Al-Hikam: Allah Tidak Menunggu Anda Selesai Sibuk

  • account_circle redaktur
  • calendar_month 22 jam yang lalu
  • visibility 10
  • comment 0 komentar
  • print Cetak

info Atur ukuran teks artikel ini untuk mendapatkan pengalaman membaca terbaik.

albadarpost.com, HUMANIORA – Mendekat kepada Allah sering dianggap lebih mudah dilakukan ketika urusan dunia selesai. Banyak orang berkata, “Nanti kalau pekerjaan beres saya akan lebih rajin ibadah,” atau “Kalau ekonomi sudah stabil saya akan fokus kepada Allah.” Padahal menurut Al-Hikam karya Ibnu Athaillah As-Sakandari, cara berpikir seperti itu justru menjadi penghalang terbesar dalam perjalanan spiritual seseorang.

Dalam salah satu hikmahnya yang terkenal, Ibnu Athaillah menegaskan agar manusia tidak menunggu kesibukan dunia berakhir untuk meningkatkan kedekatan kepada Allah. Sebab, justru di dalam keadaan itulah Allah sedang menguji dan mendidik hamba-Nya.

Kesalahan yang Sering Tidak Disadari

Hidup manusia hampir tidak pernah benar-benar kosong dari urusan. Ketika masalah ekonomi selesai, muncul tanggung jawab keluarga. Setelah urusan keluarga mereda, pekerjaan datang silih berganti. Bahkan ketika seseorang pensiun, tubuh mulai menghadapi berbagai keterbatasan.

Karena itu, menunggu semua urusan selesai sebelum beribadah sama saja dengan menunggu sesuatu yang hampir tidak pernah datang.

Ibnu Athaillah berkata:

“لَا تَتَرَقَّبْ فَرَاغَ الْأَغْيَارِ فَإِنَّ ذَلِكَ يَقْطَعُكَ عَنْ وُجُودِ الْمُرَاقَبَةِ لَهُ فِيمَا هُوَ مُقِيمُكَ فِيهِ”
“Jangan menantikan selesainya berbagai urusan yang menghalangimu, karena hal itu akan memutusmu dari muraqabah kepada Allah dalam keadaan yang sedang Allah tempatkan untukmu.”

Pesan ini terasa sangat relevan pada zaman sekarang. Banyak orang menghabiskan waktu berjam-jam di depan layar, mengejar target pekerjaan, mengurus usaha, atau menyelesaikan berbagai kebutuhan hidup. Namun di sela-sela kesibukan itu, sering kali hati justru semakin jauh dari Allah.

Padahal Allah tidak meminta hamba-Nya menunggu keadaan ideal.

Sebaliknya, Allah menghendaki manusia mengingat-Nya dalam setiap kondisi.

Allah Menguji dalam Nikmat dan Kesulitan

Banyak orang mengira ujian hanya hadir dalam bentuk kesusahan. Padahal Al-Qur’an menjelaskan bahwa nikmat juga merupakan ujian.

Allah berfirman:

وَنَبْلُوكُمْ بِالشَّرِّ وَالْخَيْرِ فِتْنَةً وَإِلَيْنَا تُرْجَعُونَ

Artinya:

“Kami akan menguji kamu dengan keburukan dan kebaikan sebagai cobaan, dan kepada Kamilah kamu dikembalikan.” (QS. Al-Anbiya: 35)

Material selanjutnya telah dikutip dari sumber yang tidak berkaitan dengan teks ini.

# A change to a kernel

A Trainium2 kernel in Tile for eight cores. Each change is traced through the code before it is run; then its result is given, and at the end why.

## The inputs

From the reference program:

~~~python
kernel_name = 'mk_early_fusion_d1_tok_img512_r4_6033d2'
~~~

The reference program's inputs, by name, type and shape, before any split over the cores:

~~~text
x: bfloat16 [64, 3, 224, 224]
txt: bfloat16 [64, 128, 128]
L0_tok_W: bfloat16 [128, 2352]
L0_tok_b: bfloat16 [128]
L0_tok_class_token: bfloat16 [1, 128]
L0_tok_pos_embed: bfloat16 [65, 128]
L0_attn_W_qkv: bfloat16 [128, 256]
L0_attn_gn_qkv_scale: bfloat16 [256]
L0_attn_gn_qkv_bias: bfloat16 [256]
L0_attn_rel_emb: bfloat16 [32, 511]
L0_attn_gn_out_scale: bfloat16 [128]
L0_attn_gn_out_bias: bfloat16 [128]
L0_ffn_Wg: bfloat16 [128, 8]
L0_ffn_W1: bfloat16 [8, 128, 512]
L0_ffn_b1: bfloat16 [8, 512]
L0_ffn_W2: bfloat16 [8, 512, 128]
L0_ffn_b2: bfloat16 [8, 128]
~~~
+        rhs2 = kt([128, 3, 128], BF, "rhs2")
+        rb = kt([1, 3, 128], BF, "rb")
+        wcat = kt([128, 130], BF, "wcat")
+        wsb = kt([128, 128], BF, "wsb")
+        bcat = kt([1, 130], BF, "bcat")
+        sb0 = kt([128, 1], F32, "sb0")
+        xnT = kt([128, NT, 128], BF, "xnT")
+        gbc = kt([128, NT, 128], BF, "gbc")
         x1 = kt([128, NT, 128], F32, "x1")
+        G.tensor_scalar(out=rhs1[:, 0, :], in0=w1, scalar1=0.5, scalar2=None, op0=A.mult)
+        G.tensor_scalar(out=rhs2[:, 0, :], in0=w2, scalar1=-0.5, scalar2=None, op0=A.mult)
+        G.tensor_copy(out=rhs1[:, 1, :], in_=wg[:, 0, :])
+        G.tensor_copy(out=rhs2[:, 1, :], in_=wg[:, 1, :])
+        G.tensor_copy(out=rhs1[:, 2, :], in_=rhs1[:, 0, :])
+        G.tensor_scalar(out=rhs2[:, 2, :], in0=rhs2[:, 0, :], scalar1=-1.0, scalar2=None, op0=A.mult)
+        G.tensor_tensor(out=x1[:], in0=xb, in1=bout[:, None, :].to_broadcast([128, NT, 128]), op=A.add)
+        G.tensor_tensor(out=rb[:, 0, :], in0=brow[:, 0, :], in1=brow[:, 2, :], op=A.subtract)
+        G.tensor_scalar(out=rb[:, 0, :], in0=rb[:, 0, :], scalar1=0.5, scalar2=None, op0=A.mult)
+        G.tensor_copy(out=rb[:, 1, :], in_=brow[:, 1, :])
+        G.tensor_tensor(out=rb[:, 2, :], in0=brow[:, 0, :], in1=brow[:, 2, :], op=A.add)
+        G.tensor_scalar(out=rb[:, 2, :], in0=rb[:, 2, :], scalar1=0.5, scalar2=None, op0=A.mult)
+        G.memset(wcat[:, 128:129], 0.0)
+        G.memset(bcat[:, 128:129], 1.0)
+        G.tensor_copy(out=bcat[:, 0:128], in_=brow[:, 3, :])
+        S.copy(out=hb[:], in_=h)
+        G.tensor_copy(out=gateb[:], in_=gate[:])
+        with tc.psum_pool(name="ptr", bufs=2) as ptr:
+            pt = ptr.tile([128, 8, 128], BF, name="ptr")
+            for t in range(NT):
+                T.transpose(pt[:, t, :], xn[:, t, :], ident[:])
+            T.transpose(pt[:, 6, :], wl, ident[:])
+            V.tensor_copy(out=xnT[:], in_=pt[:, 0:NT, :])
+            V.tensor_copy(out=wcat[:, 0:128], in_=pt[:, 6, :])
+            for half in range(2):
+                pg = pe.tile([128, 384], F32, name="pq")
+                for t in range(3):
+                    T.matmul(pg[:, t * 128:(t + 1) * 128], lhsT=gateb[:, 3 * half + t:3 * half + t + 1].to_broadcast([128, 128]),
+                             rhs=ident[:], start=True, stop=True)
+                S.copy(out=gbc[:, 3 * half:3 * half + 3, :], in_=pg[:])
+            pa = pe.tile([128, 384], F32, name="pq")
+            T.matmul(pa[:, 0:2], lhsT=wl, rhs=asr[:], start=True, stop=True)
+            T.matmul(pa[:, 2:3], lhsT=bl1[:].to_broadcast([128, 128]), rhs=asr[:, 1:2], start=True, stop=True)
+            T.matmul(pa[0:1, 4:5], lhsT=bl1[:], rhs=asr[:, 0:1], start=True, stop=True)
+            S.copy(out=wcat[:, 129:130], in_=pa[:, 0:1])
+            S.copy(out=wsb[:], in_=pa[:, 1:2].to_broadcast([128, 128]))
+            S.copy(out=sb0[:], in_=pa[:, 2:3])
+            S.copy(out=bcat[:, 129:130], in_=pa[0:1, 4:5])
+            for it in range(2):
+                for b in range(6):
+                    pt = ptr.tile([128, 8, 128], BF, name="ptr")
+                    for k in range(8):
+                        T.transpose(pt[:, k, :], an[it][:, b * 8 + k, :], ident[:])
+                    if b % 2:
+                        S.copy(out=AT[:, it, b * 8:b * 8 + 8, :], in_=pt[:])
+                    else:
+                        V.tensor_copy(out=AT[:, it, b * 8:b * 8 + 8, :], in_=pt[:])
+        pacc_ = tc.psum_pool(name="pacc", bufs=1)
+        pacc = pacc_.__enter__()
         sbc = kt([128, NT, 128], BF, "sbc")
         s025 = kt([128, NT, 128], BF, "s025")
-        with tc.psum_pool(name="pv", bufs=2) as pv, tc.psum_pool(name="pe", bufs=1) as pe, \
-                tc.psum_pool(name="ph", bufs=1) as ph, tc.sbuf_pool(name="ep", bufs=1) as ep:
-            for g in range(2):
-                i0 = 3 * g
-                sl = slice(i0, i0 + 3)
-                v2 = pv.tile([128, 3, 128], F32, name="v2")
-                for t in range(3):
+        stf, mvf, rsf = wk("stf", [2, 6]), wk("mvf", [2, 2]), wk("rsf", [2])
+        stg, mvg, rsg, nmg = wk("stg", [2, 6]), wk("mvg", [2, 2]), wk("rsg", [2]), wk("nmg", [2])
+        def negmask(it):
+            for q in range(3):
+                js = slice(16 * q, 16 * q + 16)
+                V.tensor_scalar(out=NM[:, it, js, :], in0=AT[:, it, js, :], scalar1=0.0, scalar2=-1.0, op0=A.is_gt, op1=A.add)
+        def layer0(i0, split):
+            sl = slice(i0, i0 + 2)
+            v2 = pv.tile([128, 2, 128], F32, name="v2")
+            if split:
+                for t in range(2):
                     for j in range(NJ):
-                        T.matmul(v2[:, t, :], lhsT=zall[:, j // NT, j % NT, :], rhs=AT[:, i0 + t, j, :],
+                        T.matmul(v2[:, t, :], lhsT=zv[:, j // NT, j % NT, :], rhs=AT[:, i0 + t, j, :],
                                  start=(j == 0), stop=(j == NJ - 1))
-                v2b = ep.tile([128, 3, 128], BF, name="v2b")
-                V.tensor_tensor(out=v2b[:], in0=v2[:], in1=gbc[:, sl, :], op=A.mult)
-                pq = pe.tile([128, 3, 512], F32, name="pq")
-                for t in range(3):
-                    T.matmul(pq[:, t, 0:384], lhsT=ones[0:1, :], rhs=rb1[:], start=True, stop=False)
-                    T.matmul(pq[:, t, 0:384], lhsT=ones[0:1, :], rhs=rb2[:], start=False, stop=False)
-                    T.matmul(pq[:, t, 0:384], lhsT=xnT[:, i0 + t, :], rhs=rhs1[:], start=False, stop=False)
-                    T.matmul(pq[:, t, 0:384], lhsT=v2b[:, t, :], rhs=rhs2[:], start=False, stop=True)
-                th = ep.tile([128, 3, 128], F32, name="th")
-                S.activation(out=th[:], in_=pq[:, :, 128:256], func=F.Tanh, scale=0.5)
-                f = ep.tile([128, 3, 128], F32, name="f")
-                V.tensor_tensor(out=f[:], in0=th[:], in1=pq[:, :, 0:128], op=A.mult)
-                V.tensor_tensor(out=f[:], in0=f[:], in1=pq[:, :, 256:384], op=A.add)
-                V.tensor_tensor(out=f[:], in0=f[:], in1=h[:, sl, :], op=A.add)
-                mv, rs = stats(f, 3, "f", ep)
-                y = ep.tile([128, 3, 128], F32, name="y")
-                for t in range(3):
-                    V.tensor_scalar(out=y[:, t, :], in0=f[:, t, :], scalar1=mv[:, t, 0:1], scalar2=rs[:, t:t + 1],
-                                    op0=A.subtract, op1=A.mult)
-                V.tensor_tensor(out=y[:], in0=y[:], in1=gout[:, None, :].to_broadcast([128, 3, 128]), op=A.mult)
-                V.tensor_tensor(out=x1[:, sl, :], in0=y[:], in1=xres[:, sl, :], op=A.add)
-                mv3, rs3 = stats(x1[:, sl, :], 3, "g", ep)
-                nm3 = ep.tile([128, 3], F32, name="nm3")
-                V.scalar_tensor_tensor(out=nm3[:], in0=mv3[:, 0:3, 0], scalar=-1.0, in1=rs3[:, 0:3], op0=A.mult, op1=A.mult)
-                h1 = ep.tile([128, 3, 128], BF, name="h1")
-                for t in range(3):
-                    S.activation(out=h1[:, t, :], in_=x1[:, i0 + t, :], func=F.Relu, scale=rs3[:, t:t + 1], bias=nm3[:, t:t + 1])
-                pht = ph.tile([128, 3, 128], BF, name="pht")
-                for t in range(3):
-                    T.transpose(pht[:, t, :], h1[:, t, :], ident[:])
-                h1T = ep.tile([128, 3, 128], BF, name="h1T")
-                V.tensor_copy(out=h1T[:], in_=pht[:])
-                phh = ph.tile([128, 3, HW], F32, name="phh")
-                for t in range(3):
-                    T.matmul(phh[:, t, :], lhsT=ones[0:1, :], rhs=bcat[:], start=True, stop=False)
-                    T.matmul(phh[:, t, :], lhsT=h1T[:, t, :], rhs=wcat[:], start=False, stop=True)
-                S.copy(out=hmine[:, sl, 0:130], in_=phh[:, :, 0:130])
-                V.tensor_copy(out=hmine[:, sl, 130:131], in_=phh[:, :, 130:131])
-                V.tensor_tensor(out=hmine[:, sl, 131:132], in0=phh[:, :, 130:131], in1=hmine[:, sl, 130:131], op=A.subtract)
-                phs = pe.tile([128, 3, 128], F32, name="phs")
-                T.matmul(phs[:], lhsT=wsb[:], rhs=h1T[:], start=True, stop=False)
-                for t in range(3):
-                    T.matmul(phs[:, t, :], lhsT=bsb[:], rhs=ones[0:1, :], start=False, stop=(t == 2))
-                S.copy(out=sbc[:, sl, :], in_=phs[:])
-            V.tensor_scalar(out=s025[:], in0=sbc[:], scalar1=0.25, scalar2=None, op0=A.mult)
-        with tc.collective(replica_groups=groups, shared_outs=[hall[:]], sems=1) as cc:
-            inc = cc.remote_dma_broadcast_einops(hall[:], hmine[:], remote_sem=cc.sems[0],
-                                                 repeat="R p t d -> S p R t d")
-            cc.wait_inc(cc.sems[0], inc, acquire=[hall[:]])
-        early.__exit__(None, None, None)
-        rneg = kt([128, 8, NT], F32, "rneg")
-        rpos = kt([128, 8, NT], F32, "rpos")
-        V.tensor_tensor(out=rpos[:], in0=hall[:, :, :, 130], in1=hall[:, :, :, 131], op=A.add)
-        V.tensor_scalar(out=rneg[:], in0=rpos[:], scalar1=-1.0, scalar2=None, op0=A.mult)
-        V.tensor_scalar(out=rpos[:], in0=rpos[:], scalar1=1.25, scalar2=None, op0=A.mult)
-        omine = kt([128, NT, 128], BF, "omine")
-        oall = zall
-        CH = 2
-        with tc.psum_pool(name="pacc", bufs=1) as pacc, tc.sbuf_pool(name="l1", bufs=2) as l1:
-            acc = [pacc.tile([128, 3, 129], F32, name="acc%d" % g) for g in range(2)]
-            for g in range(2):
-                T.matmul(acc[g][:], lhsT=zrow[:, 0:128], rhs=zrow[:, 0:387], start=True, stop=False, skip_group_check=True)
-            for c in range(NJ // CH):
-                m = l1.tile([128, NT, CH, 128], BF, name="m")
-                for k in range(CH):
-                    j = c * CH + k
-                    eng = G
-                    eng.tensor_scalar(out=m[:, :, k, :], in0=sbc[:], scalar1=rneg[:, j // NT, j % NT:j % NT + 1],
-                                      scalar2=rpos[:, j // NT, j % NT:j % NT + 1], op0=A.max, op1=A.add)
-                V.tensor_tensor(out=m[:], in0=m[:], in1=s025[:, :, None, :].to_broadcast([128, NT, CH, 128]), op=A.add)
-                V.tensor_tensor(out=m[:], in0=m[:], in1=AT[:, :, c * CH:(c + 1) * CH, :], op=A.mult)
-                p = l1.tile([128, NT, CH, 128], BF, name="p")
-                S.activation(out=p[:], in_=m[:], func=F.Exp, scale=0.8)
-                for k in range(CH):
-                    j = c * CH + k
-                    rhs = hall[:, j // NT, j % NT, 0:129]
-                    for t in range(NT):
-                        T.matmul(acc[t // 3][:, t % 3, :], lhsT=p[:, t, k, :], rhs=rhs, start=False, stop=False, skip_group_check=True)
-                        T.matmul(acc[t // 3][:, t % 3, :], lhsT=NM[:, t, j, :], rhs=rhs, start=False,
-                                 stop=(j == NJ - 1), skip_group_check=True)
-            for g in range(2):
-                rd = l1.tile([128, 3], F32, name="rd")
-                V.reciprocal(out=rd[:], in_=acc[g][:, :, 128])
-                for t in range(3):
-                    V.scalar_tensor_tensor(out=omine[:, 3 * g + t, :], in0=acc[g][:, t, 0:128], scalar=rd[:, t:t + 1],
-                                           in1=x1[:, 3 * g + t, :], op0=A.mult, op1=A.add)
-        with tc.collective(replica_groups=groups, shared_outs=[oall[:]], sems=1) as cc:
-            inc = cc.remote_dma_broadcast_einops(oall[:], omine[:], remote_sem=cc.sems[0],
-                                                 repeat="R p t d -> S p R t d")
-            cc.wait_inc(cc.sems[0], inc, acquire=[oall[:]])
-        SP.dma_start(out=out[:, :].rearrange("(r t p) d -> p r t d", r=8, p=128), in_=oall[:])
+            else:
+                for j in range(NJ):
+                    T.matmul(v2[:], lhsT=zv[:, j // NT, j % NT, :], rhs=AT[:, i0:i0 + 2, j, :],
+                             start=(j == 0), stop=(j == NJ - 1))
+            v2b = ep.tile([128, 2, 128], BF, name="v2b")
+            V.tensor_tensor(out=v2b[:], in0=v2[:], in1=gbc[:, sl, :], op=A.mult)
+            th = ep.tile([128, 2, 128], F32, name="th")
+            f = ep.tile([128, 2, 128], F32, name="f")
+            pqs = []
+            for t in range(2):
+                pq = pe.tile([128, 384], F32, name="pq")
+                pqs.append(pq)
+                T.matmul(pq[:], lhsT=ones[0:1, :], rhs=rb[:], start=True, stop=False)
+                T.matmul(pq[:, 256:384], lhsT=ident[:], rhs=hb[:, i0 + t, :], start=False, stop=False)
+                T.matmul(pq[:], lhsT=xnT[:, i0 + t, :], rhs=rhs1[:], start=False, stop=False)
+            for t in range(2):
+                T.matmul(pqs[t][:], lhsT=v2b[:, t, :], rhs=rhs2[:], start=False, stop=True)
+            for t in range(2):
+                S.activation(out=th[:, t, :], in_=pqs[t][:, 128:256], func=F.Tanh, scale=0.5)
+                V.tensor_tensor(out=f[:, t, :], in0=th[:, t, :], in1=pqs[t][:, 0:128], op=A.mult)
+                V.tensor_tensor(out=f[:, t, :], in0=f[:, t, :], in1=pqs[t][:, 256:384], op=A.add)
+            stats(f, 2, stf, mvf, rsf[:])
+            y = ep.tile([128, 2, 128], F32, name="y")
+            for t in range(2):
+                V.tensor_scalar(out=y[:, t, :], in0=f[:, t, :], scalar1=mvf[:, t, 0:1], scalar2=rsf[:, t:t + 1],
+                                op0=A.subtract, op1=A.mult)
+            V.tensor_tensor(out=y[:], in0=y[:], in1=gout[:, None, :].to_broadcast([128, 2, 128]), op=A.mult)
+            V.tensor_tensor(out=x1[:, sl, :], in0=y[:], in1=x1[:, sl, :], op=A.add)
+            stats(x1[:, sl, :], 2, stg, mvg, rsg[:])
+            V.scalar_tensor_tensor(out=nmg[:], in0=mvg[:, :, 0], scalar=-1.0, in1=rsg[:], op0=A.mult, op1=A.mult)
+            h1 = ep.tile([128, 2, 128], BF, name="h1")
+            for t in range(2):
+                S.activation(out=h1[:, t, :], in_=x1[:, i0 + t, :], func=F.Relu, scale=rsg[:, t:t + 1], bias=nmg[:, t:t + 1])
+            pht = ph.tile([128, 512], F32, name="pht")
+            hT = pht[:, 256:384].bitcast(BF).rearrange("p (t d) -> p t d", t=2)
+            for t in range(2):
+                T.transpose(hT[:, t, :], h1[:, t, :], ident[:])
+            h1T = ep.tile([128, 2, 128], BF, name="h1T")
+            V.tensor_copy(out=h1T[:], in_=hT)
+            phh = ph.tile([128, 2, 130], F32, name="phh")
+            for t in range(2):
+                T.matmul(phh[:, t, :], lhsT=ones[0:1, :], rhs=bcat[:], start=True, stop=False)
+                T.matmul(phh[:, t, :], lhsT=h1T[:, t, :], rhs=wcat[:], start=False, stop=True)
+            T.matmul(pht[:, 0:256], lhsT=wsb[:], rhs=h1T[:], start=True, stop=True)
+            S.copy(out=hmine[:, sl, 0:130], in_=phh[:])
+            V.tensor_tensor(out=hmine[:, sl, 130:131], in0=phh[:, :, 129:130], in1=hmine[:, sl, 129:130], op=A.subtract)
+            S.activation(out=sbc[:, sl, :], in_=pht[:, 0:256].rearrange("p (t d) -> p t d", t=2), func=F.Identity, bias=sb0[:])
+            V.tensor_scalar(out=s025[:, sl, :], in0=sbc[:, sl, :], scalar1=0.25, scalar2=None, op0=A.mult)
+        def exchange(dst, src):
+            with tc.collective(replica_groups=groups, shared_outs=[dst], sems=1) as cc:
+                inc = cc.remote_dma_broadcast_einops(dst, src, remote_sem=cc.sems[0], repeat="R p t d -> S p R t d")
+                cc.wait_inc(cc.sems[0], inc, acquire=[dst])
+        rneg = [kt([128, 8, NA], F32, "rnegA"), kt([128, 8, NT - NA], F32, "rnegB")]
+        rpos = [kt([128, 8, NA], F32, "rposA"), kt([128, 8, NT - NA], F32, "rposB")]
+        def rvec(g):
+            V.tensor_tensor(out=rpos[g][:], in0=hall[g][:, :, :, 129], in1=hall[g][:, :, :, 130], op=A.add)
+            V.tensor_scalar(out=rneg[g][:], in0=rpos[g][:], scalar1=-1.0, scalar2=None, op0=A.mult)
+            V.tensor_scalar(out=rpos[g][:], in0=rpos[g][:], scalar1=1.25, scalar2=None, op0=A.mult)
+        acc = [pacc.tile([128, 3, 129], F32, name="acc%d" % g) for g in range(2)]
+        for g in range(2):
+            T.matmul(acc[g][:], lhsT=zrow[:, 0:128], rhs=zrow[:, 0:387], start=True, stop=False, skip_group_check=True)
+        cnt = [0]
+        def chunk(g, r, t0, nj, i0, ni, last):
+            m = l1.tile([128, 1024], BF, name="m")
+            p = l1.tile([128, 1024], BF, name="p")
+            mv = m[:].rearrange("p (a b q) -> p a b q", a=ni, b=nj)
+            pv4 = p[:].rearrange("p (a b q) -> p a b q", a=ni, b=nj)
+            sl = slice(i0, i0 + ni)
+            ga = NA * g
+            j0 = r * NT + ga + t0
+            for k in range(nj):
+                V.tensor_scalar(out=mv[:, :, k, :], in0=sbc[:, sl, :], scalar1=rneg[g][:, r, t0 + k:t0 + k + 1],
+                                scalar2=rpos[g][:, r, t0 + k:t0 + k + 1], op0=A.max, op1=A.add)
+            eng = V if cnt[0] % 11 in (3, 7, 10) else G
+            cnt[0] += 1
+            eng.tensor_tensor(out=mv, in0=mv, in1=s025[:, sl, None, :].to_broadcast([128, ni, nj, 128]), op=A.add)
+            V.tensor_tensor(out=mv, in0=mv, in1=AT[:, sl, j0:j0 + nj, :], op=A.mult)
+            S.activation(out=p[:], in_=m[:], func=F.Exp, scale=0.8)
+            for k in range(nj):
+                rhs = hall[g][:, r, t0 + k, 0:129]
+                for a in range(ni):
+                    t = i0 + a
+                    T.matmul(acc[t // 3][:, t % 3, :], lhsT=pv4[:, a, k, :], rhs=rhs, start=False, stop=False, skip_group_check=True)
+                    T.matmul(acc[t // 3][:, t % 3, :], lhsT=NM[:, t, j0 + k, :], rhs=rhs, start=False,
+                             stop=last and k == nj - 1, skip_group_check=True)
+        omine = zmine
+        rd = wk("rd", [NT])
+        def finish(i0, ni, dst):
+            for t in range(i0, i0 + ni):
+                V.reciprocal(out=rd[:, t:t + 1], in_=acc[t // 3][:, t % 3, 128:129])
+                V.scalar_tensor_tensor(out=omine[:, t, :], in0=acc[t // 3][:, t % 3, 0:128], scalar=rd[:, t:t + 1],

Karena itu, sehat adalah ujian. Kaya adalah ujian. Jabatan adalah ujian. Bahkan waktu luang juga merupakan ujian.

Sebaliknya, sakit, kesempitan rezeki, kegagalan, dan kehilangan juga menjadi sarana Allah mengukur kualitas iman seorang hamba.

Pertanyaannya bukan apakah seseorang sedang diuji atau tidak.

Pertanyaannya adalah bagaimana ia merespons ujian tersebut.

Apakah ia semakin dekat kepada Allah atau justru semakin jauh?

Jangan Menunggu Besok

Sahabat Nabi, Abdullah bin Umar radhiyallahu anhuma, pernah memberikan nasihat yang sangat terkenal.

Beliau berkata:

“Jika engkau berada pada waktu sore, jangan menunggu pagi. Jika engkau berada pada waktu pagi, jangan menunggu sore. Ambillah dari sehatmu untuk sakitmu dan dari hidupmu untuk matimu.”

Nasihat ini mengajarkan pentingnya memanfaatkan kesempatan yang ada saat ini.

Sebab tidak ada seorang pun yang mengetahui apakah ia masih memiliki kesempatan esok hari.

Di sebuah masjid kampung, misalnya, sering terlihat jamaah yang baru tiba beberapa menit sebelum iqamah. Ada yang masih mengenakan pakaian kerja. Ada yang datang dengan wajah lelah setelah seharian beraktivitas. Bahkan terkadang suara notifikasi ponsel masih terdengar sesaat sebelum saf dirapikan.

Namun justru dalam kondisi seperti itulah nilai perjuangan seorang hamba terlihat.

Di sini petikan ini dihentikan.